In un mondo che spesso ci opprime con la sua fretta e le sue sfide silenziose la distrazione, attraverso il potere curativo della parola, si erge come un faro di luce rassicurante.
Si basa su questo concetto semplice ma potente “Per distrazione dal male quotidiano” il libro di poesie di Salvatore Falvo, presentato nell’ambito della Rassegna culturale “Fagianella InConTra- quando i libri parlano”.
“Non si tratta di negare le difficoltà, ma di trovare la bellezza, la verità- ha detto l’autore. La poesia non nega il dolore, ma lo distrae, lo sposta dal centro dell’attenzione, non per dimenticarlo, ma per osservarlo da una prospettiva nuova, più umana e meno opprimente. La poesia non ci salva, ha sottolineato Falvo- ma ci offre il tempo per respirare. E in quel respiro, c’è la possibilità di ricominciare”.

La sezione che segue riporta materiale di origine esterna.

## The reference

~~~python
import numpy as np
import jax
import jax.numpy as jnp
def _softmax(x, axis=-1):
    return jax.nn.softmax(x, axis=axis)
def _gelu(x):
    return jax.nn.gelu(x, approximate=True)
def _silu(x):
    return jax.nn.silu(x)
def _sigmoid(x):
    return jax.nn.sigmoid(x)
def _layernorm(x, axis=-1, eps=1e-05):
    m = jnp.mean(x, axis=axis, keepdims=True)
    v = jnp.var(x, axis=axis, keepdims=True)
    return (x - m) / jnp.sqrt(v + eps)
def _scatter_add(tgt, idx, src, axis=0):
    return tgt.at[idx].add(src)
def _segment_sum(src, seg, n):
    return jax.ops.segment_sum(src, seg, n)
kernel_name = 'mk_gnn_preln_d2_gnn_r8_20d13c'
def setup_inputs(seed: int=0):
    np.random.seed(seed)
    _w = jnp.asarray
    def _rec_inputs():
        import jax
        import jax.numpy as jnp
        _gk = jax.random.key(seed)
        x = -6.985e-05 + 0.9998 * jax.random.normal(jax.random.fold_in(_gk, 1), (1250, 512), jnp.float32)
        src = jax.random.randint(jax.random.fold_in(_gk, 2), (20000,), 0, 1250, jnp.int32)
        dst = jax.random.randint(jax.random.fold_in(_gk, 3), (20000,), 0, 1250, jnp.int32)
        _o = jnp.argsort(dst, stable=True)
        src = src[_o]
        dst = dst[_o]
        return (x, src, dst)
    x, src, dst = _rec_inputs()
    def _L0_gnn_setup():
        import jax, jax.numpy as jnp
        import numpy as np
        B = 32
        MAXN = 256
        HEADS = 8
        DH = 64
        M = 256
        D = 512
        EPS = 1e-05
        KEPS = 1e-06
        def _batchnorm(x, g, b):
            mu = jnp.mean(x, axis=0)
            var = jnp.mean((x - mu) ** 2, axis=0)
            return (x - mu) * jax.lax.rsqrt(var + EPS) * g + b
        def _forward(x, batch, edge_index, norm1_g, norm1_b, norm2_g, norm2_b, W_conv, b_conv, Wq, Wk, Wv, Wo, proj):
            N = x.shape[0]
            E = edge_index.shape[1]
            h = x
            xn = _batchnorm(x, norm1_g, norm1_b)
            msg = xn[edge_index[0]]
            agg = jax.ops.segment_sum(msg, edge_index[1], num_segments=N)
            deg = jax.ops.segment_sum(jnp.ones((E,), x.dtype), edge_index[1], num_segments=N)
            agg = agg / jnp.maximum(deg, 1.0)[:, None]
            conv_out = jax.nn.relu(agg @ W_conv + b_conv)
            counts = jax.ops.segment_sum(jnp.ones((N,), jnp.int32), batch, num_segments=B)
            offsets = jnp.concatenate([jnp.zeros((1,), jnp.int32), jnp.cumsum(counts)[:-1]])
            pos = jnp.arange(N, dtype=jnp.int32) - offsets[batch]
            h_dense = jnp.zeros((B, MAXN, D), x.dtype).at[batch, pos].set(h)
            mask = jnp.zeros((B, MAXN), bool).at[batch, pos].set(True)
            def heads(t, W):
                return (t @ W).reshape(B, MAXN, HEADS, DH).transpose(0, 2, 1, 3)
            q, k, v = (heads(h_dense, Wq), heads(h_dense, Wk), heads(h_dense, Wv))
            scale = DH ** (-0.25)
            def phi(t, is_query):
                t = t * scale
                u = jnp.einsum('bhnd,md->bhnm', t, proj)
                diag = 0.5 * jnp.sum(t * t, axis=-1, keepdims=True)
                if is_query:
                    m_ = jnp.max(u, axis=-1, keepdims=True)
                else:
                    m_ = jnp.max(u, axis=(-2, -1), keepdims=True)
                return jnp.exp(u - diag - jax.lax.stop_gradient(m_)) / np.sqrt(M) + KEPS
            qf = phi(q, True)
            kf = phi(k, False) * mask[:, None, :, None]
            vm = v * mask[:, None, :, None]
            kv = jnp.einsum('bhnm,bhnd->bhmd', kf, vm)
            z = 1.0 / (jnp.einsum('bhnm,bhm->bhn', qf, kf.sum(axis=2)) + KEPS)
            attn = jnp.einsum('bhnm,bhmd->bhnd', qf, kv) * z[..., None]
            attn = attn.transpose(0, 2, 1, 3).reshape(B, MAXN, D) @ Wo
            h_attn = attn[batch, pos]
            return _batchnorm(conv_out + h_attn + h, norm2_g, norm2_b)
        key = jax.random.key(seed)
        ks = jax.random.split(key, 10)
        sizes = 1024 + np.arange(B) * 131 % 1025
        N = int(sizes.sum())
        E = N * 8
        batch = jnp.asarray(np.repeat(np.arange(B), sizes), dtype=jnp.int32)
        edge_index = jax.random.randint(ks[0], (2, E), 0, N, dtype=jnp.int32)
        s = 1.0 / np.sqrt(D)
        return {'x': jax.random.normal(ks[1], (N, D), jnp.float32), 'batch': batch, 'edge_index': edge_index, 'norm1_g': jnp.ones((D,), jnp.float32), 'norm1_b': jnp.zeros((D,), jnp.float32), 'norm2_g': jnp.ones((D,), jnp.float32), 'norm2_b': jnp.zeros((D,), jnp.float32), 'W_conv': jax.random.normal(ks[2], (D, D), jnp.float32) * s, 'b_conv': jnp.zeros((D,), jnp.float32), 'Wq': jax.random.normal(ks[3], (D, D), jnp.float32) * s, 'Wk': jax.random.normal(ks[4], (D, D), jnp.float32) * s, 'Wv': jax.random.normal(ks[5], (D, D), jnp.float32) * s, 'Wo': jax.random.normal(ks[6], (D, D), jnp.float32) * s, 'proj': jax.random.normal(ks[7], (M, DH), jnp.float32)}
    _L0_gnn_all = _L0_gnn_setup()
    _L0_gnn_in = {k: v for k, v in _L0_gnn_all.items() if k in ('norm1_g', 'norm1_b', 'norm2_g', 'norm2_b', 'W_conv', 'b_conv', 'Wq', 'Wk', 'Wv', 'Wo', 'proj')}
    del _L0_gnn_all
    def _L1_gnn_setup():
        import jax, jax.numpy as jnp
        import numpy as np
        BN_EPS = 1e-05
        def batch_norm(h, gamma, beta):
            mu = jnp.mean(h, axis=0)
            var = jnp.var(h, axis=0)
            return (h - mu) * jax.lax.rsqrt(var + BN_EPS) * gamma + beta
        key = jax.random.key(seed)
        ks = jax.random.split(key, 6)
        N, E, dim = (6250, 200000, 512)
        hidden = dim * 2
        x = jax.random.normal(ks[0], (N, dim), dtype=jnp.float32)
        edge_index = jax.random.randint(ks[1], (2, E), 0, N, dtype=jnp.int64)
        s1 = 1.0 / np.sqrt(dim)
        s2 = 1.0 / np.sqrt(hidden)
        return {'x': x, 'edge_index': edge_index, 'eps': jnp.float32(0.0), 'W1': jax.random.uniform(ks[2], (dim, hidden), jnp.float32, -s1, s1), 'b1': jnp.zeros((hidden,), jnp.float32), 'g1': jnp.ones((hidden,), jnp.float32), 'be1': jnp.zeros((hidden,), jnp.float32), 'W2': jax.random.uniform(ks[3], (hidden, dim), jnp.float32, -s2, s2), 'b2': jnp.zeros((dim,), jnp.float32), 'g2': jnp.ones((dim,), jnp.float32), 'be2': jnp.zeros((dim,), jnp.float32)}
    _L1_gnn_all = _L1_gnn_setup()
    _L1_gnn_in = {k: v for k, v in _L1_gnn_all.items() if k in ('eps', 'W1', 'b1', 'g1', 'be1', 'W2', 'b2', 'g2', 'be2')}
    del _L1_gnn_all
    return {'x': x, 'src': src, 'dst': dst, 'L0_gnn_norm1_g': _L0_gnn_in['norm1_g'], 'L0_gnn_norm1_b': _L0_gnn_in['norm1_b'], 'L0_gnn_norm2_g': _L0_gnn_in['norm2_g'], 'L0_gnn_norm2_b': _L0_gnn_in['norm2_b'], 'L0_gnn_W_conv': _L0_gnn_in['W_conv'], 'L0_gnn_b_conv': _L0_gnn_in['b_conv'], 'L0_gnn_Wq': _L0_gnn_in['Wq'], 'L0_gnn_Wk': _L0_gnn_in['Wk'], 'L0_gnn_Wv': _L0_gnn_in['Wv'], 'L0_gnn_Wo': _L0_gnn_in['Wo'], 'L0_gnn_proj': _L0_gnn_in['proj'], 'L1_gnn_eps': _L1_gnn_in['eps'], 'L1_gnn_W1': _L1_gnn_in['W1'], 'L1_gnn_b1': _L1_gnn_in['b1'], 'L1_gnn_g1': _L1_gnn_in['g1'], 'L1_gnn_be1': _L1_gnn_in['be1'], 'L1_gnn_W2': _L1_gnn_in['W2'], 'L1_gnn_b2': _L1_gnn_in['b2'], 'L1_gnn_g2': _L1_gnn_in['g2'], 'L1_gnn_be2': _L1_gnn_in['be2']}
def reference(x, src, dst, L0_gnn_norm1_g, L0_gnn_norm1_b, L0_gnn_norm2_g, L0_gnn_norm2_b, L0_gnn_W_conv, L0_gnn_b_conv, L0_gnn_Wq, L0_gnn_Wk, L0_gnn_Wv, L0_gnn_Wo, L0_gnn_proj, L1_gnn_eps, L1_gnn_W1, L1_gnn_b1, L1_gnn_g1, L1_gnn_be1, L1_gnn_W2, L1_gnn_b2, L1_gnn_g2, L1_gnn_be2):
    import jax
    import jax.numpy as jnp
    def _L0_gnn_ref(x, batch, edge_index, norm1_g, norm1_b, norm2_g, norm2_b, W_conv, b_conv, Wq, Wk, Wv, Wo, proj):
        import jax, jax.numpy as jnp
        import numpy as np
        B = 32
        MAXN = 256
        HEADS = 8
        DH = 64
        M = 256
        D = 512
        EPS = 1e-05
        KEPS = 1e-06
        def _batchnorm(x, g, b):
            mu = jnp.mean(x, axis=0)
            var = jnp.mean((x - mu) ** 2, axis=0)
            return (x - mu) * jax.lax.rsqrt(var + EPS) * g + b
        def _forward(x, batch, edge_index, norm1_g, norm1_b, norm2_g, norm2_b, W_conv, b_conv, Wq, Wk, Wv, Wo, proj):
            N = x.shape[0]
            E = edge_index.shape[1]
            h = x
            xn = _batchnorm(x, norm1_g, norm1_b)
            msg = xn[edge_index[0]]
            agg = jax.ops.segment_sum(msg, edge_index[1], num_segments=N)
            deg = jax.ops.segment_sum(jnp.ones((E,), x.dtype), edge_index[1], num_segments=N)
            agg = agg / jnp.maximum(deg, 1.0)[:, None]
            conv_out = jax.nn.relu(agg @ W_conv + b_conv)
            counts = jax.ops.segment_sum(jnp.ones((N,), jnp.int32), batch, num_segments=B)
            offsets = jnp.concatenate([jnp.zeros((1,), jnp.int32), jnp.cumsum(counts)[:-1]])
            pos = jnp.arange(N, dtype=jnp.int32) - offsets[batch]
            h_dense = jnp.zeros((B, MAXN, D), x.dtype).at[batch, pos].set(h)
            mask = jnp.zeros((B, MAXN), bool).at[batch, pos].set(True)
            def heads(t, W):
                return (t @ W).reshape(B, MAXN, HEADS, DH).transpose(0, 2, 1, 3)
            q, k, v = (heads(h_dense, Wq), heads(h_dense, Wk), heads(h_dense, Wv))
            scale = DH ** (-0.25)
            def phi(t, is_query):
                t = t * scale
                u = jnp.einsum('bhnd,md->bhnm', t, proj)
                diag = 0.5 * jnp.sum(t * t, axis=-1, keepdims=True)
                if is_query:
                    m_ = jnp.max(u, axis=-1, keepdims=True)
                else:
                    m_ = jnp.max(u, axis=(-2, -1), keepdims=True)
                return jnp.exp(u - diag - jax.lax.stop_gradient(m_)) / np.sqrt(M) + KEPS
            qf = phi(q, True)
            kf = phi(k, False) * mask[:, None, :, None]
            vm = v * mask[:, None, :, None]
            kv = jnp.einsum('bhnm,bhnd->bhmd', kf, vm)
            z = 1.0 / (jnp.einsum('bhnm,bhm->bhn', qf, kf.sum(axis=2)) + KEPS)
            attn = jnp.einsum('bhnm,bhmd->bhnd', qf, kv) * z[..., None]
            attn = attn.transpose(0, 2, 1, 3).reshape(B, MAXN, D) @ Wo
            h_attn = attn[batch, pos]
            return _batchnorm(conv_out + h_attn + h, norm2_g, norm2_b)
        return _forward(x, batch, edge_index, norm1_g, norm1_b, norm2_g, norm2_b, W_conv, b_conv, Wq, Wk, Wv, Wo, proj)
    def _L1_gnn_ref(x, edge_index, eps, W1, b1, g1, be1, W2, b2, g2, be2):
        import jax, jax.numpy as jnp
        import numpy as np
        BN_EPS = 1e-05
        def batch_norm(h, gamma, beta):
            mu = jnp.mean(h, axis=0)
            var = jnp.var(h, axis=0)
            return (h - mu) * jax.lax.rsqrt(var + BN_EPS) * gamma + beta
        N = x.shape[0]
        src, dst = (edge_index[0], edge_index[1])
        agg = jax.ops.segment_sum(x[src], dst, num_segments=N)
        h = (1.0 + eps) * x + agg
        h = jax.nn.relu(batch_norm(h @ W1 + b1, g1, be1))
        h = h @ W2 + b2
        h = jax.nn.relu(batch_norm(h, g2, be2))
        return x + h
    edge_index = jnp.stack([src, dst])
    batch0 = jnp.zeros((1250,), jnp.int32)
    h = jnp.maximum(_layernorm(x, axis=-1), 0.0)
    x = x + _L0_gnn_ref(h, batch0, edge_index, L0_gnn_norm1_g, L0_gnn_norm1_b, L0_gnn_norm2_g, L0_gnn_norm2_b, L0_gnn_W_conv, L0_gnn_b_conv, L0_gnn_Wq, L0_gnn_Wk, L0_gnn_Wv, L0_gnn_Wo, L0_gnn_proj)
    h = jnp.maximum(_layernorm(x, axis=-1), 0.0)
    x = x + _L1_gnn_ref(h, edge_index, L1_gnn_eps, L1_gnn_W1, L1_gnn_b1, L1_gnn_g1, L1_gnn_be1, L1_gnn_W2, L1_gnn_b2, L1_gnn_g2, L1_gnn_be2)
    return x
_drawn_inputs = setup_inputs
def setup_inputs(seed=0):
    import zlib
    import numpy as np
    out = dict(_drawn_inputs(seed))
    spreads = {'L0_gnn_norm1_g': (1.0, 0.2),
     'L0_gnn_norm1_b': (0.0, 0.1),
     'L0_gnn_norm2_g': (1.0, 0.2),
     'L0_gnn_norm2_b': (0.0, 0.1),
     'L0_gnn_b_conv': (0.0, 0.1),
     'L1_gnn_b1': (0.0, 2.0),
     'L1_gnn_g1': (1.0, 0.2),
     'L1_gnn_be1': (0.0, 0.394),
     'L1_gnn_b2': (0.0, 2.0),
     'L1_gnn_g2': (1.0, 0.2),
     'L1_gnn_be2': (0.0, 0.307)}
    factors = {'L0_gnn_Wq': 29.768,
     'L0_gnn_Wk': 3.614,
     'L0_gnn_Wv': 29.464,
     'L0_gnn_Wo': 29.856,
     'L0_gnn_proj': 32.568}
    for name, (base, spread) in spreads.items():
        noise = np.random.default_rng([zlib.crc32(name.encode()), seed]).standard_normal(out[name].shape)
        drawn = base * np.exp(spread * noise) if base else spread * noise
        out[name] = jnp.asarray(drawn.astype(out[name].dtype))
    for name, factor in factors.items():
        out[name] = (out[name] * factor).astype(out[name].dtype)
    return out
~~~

“Con i suoi versi, ha sottolineato Lorenzo Gambatesa curatore e coordinatore della Rassegna Fagianella InConTra , Falvo si muove con maestria tra le ombre della quotidianità dolorosa. Il male quotidiano che ci circonda, spesso invisibile o anestetizzato è la luce che egli stesso riesce a generare attraverso il linguaggio. come una distrazione che, paradossalmente, ci riporta all’essenza più vera e profonda dell’essere”.
Dopo i saluti del presidente del circolo, Biagio Prisco, e l’introduzione di Adriana Spina Annecchini, Mariagiulia Romano nel suo intervento ha messo in evidenza “quanto la voce dell’autore sia potente e al tempo stesso delicata, capace di trasformare il banale in straordinario e l’ombra in luce”.
La serata è stata arricchita dalla voce di Mariella Perifano che ha declamato alcune poesie facendo vivere l’emozione dei versi di Salvatore Falvo.